§ Exercise data
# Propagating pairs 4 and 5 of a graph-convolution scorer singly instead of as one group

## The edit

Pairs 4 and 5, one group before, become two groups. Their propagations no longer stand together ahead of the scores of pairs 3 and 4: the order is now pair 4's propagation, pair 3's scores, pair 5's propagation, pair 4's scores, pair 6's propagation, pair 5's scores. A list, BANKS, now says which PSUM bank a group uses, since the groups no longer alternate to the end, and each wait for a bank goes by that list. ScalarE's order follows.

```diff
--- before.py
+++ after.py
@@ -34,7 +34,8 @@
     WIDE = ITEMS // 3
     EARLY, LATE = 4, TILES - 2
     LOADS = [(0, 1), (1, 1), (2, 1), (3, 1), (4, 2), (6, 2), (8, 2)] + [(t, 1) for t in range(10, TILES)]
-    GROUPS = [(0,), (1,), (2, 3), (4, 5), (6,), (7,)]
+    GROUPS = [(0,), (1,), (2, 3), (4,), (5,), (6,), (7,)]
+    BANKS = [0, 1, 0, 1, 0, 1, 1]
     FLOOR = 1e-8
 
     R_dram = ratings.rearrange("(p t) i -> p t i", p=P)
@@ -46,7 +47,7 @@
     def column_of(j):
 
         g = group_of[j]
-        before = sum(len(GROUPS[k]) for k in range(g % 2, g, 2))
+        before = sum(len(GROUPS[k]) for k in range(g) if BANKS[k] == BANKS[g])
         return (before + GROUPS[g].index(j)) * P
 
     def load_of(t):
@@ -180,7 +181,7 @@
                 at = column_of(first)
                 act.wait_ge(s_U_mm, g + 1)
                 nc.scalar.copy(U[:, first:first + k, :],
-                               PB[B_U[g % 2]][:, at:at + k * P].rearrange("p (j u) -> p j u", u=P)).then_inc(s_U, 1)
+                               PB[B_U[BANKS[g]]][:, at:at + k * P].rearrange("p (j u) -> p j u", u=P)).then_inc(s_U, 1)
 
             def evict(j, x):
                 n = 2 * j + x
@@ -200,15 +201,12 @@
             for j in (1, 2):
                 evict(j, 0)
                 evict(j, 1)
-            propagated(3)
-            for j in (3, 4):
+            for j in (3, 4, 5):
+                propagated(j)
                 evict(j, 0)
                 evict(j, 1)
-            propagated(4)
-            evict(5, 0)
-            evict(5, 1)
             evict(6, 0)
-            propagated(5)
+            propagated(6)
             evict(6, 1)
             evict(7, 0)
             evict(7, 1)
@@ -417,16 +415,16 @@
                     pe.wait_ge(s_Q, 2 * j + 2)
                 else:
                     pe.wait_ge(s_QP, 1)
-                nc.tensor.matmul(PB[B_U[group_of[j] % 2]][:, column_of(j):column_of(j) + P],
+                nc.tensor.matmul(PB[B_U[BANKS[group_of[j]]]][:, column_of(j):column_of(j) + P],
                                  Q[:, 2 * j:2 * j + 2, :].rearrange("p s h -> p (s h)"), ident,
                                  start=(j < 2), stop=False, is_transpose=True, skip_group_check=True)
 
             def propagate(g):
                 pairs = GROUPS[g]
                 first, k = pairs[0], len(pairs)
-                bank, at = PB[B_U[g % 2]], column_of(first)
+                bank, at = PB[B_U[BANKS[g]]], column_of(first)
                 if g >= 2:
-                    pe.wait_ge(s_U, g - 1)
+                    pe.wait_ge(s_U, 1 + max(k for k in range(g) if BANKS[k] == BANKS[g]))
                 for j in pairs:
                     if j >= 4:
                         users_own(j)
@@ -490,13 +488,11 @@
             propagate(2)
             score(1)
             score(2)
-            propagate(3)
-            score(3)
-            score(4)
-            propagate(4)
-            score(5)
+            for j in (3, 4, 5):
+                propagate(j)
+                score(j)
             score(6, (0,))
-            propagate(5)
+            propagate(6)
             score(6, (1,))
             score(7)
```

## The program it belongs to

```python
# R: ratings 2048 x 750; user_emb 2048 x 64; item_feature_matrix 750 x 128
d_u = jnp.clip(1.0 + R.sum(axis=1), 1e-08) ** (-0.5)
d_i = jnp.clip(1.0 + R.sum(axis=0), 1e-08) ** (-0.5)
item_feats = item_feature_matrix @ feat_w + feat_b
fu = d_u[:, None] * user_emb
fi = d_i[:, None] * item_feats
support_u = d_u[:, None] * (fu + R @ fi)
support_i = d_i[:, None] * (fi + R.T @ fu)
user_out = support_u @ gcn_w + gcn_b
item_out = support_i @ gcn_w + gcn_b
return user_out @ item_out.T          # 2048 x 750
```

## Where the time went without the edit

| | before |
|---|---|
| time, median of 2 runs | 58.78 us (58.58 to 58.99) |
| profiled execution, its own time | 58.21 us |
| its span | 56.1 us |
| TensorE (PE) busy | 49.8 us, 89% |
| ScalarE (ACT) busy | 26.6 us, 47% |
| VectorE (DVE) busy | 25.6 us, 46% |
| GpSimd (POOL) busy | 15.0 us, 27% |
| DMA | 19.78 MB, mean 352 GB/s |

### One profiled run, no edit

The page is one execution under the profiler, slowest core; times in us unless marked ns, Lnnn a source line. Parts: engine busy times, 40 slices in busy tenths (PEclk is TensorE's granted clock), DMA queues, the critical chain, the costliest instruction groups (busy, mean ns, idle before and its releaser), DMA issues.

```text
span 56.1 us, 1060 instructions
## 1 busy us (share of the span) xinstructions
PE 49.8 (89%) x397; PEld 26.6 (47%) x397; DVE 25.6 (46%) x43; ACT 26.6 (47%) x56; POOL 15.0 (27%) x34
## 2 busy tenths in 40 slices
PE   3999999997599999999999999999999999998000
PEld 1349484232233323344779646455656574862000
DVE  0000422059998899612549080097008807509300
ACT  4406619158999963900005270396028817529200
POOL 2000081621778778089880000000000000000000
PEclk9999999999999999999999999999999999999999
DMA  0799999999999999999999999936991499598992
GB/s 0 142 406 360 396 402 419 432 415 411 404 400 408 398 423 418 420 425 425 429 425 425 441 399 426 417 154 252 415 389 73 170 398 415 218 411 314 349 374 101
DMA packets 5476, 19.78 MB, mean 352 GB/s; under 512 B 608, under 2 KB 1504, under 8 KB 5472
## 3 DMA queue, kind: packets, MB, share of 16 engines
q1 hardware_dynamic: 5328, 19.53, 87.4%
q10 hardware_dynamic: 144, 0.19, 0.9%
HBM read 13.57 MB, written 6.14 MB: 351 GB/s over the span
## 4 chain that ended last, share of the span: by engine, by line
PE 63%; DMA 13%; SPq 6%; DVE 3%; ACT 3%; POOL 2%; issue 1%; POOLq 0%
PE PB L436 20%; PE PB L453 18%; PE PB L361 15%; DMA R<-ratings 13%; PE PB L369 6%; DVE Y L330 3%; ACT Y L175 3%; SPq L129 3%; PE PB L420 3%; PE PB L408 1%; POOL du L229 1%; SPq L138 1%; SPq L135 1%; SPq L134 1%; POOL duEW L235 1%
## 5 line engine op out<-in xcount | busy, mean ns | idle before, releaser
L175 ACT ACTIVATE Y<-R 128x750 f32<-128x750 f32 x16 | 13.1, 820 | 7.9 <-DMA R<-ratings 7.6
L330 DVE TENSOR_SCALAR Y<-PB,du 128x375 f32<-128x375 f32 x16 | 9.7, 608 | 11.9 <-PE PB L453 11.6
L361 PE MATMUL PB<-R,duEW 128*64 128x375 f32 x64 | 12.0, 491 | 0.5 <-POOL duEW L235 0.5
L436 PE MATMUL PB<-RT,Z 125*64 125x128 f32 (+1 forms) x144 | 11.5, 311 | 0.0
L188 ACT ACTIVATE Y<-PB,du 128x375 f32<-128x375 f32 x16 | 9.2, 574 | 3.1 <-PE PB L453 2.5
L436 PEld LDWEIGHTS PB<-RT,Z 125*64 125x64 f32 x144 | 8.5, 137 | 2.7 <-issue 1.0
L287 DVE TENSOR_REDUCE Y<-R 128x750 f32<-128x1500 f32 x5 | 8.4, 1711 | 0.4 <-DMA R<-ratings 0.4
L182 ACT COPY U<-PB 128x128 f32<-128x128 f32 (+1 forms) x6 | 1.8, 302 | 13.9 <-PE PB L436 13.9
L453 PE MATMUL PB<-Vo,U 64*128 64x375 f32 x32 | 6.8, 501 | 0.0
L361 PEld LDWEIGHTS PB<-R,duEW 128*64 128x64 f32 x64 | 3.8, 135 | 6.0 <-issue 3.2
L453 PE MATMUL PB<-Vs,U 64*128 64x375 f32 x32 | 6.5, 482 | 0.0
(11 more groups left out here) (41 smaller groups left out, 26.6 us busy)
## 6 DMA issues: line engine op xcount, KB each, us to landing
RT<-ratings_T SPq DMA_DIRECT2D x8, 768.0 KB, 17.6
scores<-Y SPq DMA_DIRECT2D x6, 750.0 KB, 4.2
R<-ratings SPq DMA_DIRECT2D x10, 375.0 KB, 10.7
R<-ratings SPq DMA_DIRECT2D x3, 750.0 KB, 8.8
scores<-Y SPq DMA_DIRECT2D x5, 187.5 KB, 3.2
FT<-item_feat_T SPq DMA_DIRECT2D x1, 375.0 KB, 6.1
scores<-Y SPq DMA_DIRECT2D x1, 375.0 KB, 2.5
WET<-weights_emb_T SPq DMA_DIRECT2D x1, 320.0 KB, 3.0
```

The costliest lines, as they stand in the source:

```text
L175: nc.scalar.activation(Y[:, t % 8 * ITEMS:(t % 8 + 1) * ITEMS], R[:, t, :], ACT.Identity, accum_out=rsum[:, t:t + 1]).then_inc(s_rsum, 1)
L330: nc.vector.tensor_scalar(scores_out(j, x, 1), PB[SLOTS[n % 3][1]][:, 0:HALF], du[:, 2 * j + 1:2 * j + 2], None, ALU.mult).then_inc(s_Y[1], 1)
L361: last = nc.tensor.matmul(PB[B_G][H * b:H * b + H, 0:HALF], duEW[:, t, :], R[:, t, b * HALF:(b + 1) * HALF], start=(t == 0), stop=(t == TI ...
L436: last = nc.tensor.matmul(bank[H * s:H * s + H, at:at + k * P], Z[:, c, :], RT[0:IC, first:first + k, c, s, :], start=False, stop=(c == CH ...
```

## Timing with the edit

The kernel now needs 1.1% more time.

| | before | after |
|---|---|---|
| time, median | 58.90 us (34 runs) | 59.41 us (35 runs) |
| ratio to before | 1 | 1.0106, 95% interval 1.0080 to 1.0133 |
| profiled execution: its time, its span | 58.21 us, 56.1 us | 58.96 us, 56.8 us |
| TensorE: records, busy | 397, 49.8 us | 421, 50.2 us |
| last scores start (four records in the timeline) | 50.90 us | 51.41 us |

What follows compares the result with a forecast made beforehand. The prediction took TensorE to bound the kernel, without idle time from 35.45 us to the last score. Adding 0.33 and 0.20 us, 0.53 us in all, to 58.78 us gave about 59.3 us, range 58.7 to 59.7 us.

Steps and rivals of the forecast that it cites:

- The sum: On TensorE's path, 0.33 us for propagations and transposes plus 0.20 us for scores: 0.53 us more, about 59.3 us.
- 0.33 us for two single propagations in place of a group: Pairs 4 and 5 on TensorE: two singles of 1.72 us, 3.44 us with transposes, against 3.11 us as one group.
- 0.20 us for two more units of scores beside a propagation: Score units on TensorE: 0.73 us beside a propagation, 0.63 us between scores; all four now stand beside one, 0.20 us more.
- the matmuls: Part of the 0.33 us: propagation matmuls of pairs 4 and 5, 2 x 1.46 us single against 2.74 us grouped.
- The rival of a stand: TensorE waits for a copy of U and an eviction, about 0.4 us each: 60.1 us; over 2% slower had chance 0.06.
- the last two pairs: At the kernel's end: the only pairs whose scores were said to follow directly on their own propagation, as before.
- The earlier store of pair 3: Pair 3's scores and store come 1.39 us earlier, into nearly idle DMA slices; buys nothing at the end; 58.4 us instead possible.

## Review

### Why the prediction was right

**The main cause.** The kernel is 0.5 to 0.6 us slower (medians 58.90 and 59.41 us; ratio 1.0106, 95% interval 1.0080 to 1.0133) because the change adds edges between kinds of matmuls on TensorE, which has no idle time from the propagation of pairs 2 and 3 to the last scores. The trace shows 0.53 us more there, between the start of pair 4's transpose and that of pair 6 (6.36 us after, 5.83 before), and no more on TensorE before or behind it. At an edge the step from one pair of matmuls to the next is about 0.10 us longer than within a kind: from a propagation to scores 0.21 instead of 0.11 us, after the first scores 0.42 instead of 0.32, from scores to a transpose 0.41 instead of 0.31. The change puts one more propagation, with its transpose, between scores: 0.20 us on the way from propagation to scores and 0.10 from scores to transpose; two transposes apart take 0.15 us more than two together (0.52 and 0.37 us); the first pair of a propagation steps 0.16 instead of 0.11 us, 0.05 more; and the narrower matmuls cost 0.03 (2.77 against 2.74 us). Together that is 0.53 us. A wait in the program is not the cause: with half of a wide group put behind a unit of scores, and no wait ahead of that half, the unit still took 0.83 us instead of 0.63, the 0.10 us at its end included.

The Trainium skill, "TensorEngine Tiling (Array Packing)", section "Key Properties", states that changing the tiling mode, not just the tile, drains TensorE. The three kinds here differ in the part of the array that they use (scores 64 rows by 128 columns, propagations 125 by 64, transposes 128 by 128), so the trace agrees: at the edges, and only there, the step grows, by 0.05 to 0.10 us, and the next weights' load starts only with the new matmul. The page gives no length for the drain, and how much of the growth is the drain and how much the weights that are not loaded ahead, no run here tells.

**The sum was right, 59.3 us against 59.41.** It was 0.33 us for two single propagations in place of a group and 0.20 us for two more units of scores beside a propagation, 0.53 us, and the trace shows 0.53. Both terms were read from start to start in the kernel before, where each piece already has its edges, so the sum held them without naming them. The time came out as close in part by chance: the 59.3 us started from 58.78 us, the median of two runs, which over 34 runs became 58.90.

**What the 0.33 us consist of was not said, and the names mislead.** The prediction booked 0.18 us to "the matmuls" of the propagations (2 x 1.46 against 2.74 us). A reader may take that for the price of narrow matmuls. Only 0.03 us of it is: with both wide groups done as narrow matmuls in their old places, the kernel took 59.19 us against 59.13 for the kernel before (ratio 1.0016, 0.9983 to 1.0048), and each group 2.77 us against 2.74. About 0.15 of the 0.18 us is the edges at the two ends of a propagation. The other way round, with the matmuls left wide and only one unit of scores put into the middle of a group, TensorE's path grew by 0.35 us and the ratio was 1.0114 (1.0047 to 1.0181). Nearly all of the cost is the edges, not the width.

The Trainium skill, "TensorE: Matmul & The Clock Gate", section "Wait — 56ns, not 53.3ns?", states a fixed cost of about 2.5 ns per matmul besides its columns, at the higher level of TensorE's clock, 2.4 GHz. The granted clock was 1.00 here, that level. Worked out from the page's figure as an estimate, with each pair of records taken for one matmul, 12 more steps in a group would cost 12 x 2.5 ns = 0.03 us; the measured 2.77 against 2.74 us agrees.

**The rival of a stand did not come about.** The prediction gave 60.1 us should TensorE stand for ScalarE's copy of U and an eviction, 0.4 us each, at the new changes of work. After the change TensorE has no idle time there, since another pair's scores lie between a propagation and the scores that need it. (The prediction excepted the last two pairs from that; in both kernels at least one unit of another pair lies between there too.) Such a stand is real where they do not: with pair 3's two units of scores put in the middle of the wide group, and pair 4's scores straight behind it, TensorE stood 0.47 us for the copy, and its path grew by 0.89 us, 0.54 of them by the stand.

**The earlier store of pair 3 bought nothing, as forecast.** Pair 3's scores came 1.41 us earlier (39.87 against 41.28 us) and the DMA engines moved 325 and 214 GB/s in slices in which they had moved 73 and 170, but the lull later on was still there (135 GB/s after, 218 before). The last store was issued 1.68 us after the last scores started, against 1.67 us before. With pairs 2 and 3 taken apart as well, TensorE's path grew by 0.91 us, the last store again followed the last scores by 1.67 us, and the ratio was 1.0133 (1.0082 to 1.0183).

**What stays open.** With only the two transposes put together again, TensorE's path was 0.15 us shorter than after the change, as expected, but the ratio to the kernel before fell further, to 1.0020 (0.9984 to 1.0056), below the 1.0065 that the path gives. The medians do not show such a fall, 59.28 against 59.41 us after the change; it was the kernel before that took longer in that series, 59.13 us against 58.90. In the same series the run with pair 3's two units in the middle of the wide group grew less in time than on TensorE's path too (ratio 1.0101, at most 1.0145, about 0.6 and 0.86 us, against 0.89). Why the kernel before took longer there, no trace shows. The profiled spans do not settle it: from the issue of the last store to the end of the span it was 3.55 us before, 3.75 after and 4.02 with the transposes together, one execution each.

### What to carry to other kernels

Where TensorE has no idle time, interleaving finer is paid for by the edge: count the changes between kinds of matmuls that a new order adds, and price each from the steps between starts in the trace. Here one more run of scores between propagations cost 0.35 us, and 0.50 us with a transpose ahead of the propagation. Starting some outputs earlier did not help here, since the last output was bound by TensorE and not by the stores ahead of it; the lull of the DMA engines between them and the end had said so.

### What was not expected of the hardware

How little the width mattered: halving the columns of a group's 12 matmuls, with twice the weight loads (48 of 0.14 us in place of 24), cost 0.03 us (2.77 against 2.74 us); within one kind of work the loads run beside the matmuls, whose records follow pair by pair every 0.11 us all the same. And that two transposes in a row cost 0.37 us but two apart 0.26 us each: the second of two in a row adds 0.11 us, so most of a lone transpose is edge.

§ Task requirements
From the first line of the data above to the line holding "## The edit", reproduce each line exactly; emit no other lines.

§ Exercise output
# Propagating pairs 4 and 5 of a graph-convolution scorer singly instead of as one group

## The edit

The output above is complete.